[Saved entries]
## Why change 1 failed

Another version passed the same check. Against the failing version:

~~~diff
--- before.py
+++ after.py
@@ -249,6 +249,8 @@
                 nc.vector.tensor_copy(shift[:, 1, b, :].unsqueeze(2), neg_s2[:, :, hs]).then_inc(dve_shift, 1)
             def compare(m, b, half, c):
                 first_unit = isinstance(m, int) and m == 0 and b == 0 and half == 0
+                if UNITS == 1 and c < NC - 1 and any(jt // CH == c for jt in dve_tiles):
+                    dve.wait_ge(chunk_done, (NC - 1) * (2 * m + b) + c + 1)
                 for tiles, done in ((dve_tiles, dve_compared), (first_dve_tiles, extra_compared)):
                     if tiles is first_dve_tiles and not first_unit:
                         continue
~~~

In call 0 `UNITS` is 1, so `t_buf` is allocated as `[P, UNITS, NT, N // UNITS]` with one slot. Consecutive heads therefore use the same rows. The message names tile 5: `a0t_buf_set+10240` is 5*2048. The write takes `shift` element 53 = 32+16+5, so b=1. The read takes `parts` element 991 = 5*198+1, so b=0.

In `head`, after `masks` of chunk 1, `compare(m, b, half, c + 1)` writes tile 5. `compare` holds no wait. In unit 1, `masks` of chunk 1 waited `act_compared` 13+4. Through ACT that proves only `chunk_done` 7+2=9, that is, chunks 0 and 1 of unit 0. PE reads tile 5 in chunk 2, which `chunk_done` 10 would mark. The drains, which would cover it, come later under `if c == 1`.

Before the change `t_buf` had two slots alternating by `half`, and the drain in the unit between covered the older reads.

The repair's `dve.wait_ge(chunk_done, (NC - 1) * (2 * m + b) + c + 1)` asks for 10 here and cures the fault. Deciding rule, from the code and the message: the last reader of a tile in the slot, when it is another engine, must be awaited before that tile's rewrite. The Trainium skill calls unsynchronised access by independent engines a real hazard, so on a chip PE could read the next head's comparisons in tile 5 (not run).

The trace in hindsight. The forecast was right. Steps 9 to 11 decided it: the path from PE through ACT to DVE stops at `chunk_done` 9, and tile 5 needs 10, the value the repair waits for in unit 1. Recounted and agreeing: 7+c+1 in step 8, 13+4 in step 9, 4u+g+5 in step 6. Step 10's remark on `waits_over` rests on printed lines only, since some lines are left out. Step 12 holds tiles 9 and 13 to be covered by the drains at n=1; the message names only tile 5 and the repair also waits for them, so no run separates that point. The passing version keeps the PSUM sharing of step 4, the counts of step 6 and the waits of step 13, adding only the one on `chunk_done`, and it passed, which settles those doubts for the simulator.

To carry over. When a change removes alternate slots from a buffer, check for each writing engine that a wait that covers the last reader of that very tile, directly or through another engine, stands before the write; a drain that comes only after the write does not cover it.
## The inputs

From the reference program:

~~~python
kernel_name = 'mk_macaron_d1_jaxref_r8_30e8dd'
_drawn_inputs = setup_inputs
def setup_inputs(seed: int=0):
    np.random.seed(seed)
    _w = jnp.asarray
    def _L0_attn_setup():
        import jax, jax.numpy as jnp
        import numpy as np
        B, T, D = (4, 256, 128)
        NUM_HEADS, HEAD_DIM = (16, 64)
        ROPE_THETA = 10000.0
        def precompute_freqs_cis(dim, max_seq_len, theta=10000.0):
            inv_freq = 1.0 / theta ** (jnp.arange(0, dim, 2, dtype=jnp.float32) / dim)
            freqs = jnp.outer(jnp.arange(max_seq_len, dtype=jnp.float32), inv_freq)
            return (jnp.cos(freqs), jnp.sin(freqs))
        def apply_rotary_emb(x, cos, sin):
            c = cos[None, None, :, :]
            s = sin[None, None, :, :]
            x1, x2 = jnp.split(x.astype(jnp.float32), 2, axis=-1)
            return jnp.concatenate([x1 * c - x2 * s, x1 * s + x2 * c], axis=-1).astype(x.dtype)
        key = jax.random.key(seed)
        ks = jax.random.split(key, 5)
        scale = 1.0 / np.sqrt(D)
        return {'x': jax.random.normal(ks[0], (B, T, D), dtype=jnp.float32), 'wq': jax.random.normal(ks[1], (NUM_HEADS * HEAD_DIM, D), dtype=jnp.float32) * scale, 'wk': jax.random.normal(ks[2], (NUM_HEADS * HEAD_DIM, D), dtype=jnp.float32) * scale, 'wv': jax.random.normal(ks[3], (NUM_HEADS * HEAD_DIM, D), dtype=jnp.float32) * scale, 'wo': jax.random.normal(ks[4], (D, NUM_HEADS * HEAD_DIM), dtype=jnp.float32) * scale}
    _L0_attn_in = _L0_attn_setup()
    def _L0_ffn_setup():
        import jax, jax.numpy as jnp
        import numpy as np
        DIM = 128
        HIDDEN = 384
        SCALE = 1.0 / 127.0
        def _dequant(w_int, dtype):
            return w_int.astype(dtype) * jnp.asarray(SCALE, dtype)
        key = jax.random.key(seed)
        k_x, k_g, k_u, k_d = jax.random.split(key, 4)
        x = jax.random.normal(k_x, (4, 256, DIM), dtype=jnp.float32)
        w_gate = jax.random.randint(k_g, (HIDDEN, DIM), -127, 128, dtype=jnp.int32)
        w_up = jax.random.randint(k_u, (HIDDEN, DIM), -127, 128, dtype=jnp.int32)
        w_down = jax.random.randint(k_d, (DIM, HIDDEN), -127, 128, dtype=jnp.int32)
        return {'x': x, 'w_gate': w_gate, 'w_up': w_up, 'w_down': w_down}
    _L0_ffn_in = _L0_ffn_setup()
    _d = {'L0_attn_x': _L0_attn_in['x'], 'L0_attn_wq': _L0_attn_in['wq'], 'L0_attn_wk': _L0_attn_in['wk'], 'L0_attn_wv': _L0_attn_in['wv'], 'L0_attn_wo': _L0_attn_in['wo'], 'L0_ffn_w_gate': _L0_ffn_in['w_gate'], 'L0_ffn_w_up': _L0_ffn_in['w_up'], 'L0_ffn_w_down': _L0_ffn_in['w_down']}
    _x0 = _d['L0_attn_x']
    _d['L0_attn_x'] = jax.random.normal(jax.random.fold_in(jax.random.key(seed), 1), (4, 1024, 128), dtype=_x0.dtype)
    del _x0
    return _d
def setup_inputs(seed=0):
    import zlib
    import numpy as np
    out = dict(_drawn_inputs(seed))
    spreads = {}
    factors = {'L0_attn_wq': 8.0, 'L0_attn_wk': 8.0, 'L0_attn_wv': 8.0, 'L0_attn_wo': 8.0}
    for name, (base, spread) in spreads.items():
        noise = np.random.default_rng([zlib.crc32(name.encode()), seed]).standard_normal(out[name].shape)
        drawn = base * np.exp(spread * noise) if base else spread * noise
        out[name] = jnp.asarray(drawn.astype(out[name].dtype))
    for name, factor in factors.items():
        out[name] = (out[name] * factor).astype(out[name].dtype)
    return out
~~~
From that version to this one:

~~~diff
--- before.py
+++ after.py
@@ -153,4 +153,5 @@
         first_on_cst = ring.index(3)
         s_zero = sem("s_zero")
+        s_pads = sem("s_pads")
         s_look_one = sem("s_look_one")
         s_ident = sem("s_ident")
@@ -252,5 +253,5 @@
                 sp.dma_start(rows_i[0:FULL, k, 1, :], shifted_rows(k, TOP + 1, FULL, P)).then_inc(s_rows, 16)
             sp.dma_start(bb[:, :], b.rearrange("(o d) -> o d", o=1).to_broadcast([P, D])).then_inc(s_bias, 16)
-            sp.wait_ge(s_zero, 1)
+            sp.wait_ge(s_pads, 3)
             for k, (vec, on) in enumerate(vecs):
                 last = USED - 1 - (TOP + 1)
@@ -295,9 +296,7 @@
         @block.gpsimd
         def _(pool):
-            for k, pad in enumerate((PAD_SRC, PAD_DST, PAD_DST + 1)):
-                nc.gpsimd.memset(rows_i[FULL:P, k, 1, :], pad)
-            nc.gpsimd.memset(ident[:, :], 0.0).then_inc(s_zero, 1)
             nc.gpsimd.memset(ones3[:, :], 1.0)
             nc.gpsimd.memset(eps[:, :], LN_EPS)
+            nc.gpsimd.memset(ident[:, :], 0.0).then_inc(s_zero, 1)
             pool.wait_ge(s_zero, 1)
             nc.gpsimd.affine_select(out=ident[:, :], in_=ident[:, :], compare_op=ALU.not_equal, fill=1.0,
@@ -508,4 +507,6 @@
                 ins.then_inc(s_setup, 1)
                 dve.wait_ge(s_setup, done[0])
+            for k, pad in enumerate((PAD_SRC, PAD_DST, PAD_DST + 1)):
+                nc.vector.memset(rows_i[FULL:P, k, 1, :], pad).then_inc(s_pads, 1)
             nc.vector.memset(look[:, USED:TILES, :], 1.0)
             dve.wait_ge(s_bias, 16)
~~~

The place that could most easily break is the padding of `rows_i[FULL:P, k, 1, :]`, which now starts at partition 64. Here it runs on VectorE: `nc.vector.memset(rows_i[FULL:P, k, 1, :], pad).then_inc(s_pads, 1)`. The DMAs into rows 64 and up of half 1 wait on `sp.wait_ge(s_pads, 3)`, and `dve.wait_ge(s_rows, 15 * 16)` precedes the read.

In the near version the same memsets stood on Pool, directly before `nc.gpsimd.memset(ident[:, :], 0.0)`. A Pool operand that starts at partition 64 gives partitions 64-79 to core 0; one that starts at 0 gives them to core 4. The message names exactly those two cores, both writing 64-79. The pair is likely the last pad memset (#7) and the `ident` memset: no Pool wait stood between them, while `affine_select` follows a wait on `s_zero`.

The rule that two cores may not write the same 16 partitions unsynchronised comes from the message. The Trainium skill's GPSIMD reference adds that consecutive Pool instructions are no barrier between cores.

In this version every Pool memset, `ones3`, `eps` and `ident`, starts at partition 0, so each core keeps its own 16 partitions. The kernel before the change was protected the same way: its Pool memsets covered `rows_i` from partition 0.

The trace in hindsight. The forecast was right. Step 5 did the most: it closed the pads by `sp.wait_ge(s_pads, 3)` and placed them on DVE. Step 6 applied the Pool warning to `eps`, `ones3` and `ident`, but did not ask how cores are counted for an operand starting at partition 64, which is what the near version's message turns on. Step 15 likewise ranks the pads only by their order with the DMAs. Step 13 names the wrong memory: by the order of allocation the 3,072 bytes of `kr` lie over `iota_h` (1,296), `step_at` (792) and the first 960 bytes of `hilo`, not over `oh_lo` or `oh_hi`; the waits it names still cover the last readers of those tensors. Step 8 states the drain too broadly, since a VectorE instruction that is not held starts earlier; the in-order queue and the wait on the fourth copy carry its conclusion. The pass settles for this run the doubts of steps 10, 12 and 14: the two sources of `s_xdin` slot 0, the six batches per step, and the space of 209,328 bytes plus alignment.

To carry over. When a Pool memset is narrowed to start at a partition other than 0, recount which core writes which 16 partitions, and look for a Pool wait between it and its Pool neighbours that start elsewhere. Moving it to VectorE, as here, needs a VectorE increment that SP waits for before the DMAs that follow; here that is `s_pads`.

TASK DETAILS ->
Where the line containing "In this version" appears, start copying, and go on exactly through the last line of the data.

OUTPUT FOR THIS TASK ->
In this version every Pool memset, `ones3`, `eps` and `ident`, starts at partition 0, so each core keeps its own 16 partitions. The kernel before the change was protected the same way: its Pool memsets covered `rows_i` from partition 0.

The trace in hindsight. The forecast was right. Step 5 did the most: it closed the pads by `sp.wait_ge(s_pads, 3)` and placed them on DVE. Step 6 applied the Pool warning to `eps`, `ones3` and `ident`, but did not ask how cores are counted for an operand starting at partition 64, which is what the near version's message turns on. Step 15 likewise ranks the pads only by their order with the DMAs. Step 13 names the wrong memory: by the order of allocation the 3,072 bytes of `kr` lie over `iota_h` (1,296), `step_at` (792) and the first 960 bytes of `hilo`, not over `oh_lo` or `oh_hi`; the waits it names still cover the last readers of those tensors. Step 8 states the drain too broadly, since a VectorE instruction that is not held starts earlier; the in-order queue and the wait on the fourth copy carry its conclusion. The pass settles for this run the doubts of steps 10, 12 and 14: the two sources of `s_xdin` slot 0, the six batches per step, and the space of 209,328 bytes plus alignment.

To carry over. When a Pool memset is narrowed to start at a partition other than 0, recount which core writes which 16 partitions, and look for a Pool wait between it and its Pool neighbours that start elsewhere. Moving it to VectorE, as here, needs a VectorE increment that SP waits for before the DMAs that follow; here that is `s_pads`.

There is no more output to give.